田中氏「実用化に向けた安全性についてはどう考えている?」
石川氏「開発にあたっては安全性と品質を一番に考えている。ゆくゆくは工場の生産の中で使われるもので、停止することなく24時間365日走り続け、しかも安全でなければならない。シミュレーションで動作確認など行っているが、現場に持っていくといろいろと違うこともある。例えば、夏の打ち水。打ち水の影響でLiDARの精度が低下してエラーが出て苦労した。また、秋にはトンボが結構飛んでいて、これを障害物として検知して停止することもあった」
田中氏「想定外の事象が起きたとき、ティアフォーとしてどのように解決しているのか」
石川氏「現場の声を聞いて問題を解決していくのが一番だが、あくまで自動運転として、Autoware(オートウェア)としてどうあるべきかを常に考えている」
セッションでは続いて、浜北工場と天竜工場でそれぞれ導入されているソリューションの違いなどに、話が進んだ。
田中氏「第2拠点の天竜工場の運行方式は?」
米北氏「天竜工場では小型化した新しい車両を導入している。決まったルートを決まった時間に走行する定時運行の浜北工場とは違い、いくつかあるルートを必要に応じて選んで走る呼び出し運行方式にトライしている」
田中氏「自動運転の切り口から言うと、(浜北と天竜)2つの工場はどのように違うものなのか?」
石川氏「浜北工場は走行区間もそれほど長くなく、ほかの人や車両もそれほど多くない場所。一方の天竜工場は面積が広くほかの作業車や搬入トラックの往来が激しく、システムから見ると複雑な環境になっている。導入時一番大変だったのは、地面の凹凸が結構大きく、障害物として検知してしまうことがあった。また、道路にモノが置かれていることも結構あり、それを検知して止まることも最初はあった」
田中氏「理想を100点としたとき、今のレベルはどこまで来ているのか?」
石川氏「人が決めたとおりに運行することを第一目標としているので、その意味では50点くらいまで来ている。ただ、システムは障害物の3メートル手前で止まるよう設定されているが、人間であれば動きそうなもの、切り替えしてきそうなものだったら融通を効かせて距離を空けて止まる。ゆくゆくは自動運転システムも柔軟に認知判断できるようにならなければならず、その意味ではまだ始まったばかりで20点もいかないと思う」
田中氏「走行環境は工場によって異なる。そういったものもスムーズに対応できるよう進化させていければ。モノが置かれている場所が変わりやすい、環境変化が大きい屋内で使えないかとお声掛けいただいたこともある。我々は適応できるエリアをどんどん広げていけるのも強みかなと」
セッションの最後に語られたのが、今後の展望と企業としてこれから達成を目指すことだ。

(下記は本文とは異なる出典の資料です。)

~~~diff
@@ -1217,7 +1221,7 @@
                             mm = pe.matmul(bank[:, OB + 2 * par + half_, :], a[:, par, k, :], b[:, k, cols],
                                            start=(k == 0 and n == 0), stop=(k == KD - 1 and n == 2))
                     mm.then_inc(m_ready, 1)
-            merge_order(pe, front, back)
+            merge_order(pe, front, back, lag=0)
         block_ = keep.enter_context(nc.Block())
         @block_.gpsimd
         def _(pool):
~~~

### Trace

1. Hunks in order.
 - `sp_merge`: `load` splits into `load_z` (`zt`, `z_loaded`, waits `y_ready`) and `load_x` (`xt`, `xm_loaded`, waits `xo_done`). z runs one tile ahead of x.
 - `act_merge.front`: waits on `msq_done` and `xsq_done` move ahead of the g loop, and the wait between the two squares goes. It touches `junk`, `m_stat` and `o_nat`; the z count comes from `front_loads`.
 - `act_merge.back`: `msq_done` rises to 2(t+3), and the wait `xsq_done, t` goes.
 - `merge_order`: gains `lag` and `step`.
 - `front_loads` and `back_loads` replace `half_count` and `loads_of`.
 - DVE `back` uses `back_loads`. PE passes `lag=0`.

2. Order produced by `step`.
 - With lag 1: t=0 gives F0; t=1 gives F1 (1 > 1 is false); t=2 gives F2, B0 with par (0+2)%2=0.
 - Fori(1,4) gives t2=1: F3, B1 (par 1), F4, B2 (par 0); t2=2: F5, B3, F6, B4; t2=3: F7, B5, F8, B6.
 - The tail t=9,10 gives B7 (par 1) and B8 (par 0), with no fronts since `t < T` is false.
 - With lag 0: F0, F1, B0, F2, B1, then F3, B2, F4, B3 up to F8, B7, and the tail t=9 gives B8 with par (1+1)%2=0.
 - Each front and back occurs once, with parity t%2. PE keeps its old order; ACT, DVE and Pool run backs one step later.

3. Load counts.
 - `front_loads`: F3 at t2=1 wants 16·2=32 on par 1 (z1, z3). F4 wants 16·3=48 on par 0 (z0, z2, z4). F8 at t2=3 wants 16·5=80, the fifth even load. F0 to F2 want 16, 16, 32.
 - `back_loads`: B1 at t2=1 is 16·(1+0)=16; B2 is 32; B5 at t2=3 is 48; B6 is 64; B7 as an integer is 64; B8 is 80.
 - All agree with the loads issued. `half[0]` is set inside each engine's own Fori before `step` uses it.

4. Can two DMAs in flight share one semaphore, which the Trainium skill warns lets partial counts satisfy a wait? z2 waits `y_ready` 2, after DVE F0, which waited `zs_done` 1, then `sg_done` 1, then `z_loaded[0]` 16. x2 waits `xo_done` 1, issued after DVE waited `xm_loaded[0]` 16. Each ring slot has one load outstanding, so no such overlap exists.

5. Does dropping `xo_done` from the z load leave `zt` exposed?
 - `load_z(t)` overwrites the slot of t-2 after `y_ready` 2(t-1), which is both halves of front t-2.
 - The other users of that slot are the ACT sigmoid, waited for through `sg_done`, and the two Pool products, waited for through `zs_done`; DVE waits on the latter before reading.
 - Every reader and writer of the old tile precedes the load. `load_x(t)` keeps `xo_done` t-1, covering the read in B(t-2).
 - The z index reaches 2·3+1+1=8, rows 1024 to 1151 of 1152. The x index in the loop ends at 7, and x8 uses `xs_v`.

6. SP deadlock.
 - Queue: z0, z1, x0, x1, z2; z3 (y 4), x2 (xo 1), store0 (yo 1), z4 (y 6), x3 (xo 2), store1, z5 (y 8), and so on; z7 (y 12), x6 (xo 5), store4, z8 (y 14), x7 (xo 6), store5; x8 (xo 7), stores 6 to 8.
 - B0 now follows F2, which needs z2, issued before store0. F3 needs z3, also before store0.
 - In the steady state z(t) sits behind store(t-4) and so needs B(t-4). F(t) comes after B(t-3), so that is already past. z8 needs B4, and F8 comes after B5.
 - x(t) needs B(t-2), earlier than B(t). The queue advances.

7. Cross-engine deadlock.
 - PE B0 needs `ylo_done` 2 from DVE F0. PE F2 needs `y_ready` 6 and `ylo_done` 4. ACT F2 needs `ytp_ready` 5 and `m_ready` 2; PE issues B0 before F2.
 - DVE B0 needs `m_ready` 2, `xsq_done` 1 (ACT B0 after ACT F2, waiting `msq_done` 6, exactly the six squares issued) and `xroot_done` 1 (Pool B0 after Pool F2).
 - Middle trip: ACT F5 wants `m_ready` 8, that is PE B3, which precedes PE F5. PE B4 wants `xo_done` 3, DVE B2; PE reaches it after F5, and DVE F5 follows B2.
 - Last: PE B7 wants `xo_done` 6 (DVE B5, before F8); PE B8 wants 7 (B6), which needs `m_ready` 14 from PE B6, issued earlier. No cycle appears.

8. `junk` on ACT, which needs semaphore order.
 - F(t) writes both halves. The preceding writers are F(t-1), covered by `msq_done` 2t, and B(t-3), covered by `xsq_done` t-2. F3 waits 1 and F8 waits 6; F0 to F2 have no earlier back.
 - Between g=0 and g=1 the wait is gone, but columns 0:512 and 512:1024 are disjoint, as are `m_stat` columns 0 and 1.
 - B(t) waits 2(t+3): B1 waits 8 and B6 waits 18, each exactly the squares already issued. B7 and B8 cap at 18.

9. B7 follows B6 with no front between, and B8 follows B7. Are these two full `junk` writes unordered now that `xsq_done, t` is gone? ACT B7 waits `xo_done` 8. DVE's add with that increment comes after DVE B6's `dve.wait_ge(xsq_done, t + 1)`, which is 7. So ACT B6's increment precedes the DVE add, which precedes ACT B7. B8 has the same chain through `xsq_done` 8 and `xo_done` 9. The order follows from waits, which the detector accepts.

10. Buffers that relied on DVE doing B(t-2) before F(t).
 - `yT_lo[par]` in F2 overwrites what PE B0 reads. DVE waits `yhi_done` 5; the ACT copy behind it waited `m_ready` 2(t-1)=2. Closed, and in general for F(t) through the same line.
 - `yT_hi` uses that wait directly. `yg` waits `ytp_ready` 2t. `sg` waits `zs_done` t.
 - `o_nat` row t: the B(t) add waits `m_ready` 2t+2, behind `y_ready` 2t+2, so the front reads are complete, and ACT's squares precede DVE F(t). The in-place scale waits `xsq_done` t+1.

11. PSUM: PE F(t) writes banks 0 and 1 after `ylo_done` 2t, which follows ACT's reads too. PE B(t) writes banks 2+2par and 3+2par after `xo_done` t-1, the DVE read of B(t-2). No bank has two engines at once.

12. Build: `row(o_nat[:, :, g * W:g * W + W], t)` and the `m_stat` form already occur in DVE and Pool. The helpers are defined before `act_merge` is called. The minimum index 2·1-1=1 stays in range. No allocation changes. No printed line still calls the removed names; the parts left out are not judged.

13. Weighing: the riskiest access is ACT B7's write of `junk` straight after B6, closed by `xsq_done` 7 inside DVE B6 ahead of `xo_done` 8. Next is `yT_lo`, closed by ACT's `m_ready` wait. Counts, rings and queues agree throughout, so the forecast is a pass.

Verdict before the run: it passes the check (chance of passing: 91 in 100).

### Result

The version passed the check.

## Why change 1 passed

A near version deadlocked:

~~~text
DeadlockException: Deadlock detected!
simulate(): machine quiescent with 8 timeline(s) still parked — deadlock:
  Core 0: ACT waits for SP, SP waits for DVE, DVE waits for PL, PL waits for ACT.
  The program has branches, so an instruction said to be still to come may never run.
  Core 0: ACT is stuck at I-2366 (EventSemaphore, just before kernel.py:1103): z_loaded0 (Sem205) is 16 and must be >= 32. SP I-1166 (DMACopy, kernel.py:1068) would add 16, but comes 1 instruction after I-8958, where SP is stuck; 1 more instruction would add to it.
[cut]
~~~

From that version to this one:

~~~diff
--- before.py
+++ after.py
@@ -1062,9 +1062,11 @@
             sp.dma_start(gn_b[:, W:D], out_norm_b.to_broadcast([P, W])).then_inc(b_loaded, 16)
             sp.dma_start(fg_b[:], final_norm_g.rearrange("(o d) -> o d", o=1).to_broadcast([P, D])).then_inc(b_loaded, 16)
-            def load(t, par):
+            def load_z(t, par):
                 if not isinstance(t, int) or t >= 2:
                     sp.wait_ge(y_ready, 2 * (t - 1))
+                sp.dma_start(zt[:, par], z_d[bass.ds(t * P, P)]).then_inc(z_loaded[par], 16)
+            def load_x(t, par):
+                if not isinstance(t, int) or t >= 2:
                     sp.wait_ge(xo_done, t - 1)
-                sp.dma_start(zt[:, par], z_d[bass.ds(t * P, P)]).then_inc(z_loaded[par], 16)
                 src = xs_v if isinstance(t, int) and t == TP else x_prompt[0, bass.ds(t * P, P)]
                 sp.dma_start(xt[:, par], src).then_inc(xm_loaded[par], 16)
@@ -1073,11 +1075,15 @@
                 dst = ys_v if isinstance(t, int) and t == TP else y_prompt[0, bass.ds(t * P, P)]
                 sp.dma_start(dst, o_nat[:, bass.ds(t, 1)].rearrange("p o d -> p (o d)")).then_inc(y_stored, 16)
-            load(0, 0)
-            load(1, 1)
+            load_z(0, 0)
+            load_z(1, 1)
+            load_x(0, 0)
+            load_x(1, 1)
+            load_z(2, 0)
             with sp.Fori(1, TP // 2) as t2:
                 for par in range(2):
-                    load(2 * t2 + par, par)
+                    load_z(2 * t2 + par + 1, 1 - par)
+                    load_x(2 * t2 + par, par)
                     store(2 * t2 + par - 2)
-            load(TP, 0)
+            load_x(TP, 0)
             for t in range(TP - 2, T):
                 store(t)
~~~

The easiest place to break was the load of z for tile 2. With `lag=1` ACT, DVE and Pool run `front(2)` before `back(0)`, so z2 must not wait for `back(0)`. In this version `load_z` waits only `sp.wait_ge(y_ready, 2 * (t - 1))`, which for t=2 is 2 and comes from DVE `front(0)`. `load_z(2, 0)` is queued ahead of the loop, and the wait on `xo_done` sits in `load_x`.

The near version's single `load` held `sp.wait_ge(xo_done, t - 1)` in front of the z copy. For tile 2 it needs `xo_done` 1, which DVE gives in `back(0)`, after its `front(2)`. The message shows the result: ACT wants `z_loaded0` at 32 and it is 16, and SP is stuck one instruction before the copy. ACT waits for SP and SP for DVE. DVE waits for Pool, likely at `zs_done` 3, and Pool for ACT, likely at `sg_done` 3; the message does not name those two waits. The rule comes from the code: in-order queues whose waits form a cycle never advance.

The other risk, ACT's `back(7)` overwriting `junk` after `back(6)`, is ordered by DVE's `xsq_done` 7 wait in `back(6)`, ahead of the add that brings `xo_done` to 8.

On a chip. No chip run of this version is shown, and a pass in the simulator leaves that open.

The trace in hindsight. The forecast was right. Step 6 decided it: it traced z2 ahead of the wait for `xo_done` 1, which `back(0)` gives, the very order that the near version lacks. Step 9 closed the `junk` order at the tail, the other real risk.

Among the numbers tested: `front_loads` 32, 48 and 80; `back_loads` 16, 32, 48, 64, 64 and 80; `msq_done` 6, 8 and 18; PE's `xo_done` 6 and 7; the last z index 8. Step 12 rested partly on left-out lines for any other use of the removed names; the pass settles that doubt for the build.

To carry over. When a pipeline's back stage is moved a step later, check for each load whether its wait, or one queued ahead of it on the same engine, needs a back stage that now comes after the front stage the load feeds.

田中氏「将来、どういったところを目指していくのか。先ほど50点、20点という話があったが、100点はどういった世界で、どのように目指すのか」
石川氏「まずは決められたとおりに走ることを達成し、そのためには品質と安全性が大事。現場で走らせられる回数は限られているので、シミュレーションで品質を向上させる仕組みを今後導入していきたい。品質と安全性を十分に上げられたら、人間のように柔軟に認知判断できるようにしていきたい。そこまで来れば、ぜひ日本以外の国にも提供していけたら」
米光氏「まずは2022年の一般向けサービス、事業化を最初の目標にしている。事業化により、使われて磨かれていくところがあると思う。より品質や性能が上がり、コストも下がっていく。続けていくことでしっかりしたものになる。その後、日本のマーケットの10倍以上ある海外展開できるよう品質を高めていければ」
田中氏「さらにその先、テリトリーを広げて閉鎖空間から公道まで対応し、関係者の負担を少しでも減らしていければ」
田中氏「ヤマハ発動機とティアフォーがくっついてできたのがeve autonomy。この点については?」
米光氏「ヤマハ発動機は製造業なので、しっかりした品質のものを安く作っていけばお客さまに買ってもらえるだろうとやってきたが、世の中が変わってきており、新しい価値の創出や、世の中に合ったものを提案していかなければならない。ヤマハ発動機の製造業の強みと、ティアフォーの技術を組み合わせることで新しい価値が生まれる。これを共同開発ではなく会社を作って一緒にやれていることがハッピー」
田中氏「スピード感もかなり早い印象」
米光氏「2年で新しい事業を起こすのは普通ではあり得ないが、時間をかけていると世の中の方が先に変わってしまう。期限を決めてそこまでやり切ろうと目標に進んでいるところ」
田中氏「まずは2022年の商用化をターゲットに、さらにその先も事業領域を拡大していきたい」
自動運転は公道を走行するタクシーやバスなどに注目が集まりがちだが、閉鎖空間である工場内では実用化がすでに始まっており、2022年には商用化を見据えた取り組みも本格化することが分かった。
こうした閉鎖空間において蓄積したさまざまなデータを、公道を走行するタクシーなどの自動運転化に役立てることが可能な点も「Autoware」の利点の1つだ。局所的な取り組みが自動運転技術全般に渡る社会実装を加速していく点にも注目していきたい。